You need to reset the rules. Simply state "I'm hosting next year". If they don't come they don't come. It's just about breaking the cycle

stayathomer · 16/12/2021 06:19

Maybe they're asking because they want presents too!! Start up either secret Santa or gift giving again. It was probably just said somewhere along the way

XmasSadface · 16/12/2021 06:24

God what's with people whining about "tat"?

If you buy tat that's on you. For £20/£30 a person you don't need to buy tat. Personally I don't think it's hard to buy a gift for someone if you like them either!

OP posts:
ChimChimeny · 16/12/2021 06:27

How.old are you & your sister? No one is forcing you to stay for a week in th middle.of nowhere, why don't you & your sister have the Christmas you actually want somewhere else??

XmasSadface · 16/12/2021 06:29

Because they would be really hurt and we would feel so guilty

OP posts:
pompomsgalore · 16/12/2021 06:33

Time to start changing things if you don't like the set up.
It doesn't have to be in a controversial or combative way.
Announce this year that you've done presents and explain why like you have on this thread.

At Christmas this year bring up that you quote fancy doing something different next time. Float a few ideas and see how everyone responds.
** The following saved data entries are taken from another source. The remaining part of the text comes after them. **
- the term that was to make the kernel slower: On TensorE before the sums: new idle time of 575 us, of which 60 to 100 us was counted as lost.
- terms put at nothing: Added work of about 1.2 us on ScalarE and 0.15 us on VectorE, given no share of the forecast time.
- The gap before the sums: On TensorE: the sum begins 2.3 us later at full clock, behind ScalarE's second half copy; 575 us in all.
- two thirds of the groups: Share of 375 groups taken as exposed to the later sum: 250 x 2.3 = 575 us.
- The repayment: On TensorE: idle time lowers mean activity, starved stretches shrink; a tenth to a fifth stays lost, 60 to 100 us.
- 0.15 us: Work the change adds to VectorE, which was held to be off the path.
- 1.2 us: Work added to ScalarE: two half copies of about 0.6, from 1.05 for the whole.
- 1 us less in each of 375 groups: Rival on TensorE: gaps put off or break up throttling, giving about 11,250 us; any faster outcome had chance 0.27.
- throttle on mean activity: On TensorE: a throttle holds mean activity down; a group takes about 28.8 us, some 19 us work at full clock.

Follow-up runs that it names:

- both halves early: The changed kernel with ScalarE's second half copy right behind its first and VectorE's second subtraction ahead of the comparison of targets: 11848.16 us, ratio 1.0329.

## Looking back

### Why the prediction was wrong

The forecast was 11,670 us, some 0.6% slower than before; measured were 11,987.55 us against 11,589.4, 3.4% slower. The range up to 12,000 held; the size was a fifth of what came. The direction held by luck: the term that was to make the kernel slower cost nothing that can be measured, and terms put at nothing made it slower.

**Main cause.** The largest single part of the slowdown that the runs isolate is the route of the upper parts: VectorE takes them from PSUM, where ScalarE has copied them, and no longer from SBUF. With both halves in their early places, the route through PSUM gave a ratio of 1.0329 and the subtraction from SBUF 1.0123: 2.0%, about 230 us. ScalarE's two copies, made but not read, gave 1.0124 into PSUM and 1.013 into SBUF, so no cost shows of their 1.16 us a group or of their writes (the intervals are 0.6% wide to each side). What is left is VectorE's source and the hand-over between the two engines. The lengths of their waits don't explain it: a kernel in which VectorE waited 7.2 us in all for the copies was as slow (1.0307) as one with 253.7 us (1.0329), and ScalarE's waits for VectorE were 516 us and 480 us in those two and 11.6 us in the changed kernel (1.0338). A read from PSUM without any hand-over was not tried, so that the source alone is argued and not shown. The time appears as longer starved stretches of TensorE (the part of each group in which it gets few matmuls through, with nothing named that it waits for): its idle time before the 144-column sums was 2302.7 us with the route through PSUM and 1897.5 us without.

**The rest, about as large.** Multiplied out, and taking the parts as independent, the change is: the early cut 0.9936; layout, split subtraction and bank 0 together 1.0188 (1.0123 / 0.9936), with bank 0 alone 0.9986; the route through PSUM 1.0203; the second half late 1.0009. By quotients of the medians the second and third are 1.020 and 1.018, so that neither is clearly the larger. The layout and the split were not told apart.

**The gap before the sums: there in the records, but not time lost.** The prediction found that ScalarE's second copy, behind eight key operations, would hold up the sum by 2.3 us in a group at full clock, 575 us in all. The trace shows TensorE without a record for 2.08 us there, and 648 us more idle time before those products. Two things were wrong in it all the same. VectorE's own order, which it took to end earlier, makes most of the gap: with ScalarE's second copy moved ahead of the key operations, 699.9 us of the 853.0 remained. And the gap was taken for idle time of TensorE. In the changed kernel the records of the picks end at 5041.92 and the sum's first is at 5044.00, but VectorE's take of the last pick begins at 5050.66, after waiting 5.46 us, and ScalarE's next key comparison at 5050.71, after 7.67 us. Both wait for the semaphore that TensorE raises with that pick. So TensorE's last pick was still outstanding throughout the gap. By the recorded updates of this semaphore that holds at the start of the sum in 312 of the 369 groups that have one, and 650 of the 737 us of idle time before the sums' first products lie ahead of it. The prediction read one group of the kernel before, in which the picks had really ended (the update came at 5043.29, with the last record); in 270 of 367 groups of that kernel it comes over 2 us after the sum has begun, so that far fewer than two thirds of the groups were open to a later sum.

Goatinthegarden · 16/12/2021 06:48

@OrangeCrunch

I think if everyone can afford it, then yes, it's quite sad.

If it's a system that everyone is happy with however, then it's not a problem, but you and your sister aren't, so....

I actually think it's quite lazy. Even if it's just a token gift (again, if you can afford it) My parents don't buy each other gifts and I hate it. They can afford to, they just can't be bothered. I always end up over compensating with my gifts to them, because I feel bad for them on the day...which I know is nuts! Confused

This is weird to me. DH and I don’t buy each other presents. We can afford to treat ourselves to the things we need want, when we need/want them. We choose things for our home together and use them straight away. I’m particular about the things that I like. If I wanted a coat for example, I will choose one. I wouldn’t want DH to guess at what I might like and spend his money on it. I’m not sad because we don’t secretly buy each other items, wrap them up and hope the other is pleased with it.

We show each other love by listening to one another, doing nice things for one another and going places together and having fun. His time is far more important to me than gifts. I try to show my love for my family and friends by giving my time (we do buy gifts for all the children, despite not having any of our own).

I think if OP and her sister would like presents, then they should exchange them with one another.

XmasSadface · 16/12/2021 06:59

@Goatinthegarden

But he wouldn't need to buy you a coat, he could just buy you a book he has heard about and thought you would really enjoy, or if he has noticed you are running low on your favourite perfume he could get you a set, or if you've expressed an interest in supporting local artists he could get you a ceramic mug, if through lockdown you started really getting into film he could get you a Mubi subscription etc.

To me buying presents isnt about buying tat its about showing you care because you have listened to them, and giving them something they might not have thought to get themselves.

OP posts:
CariadWelshcake · 16/12/2021 07:04

I've just seen in my family group someone has said "so no presents this year?" 🙈

Just say no, I’ve been thinking about this and myself and sister will be buying presents for all of us but no one needs to reciprocate.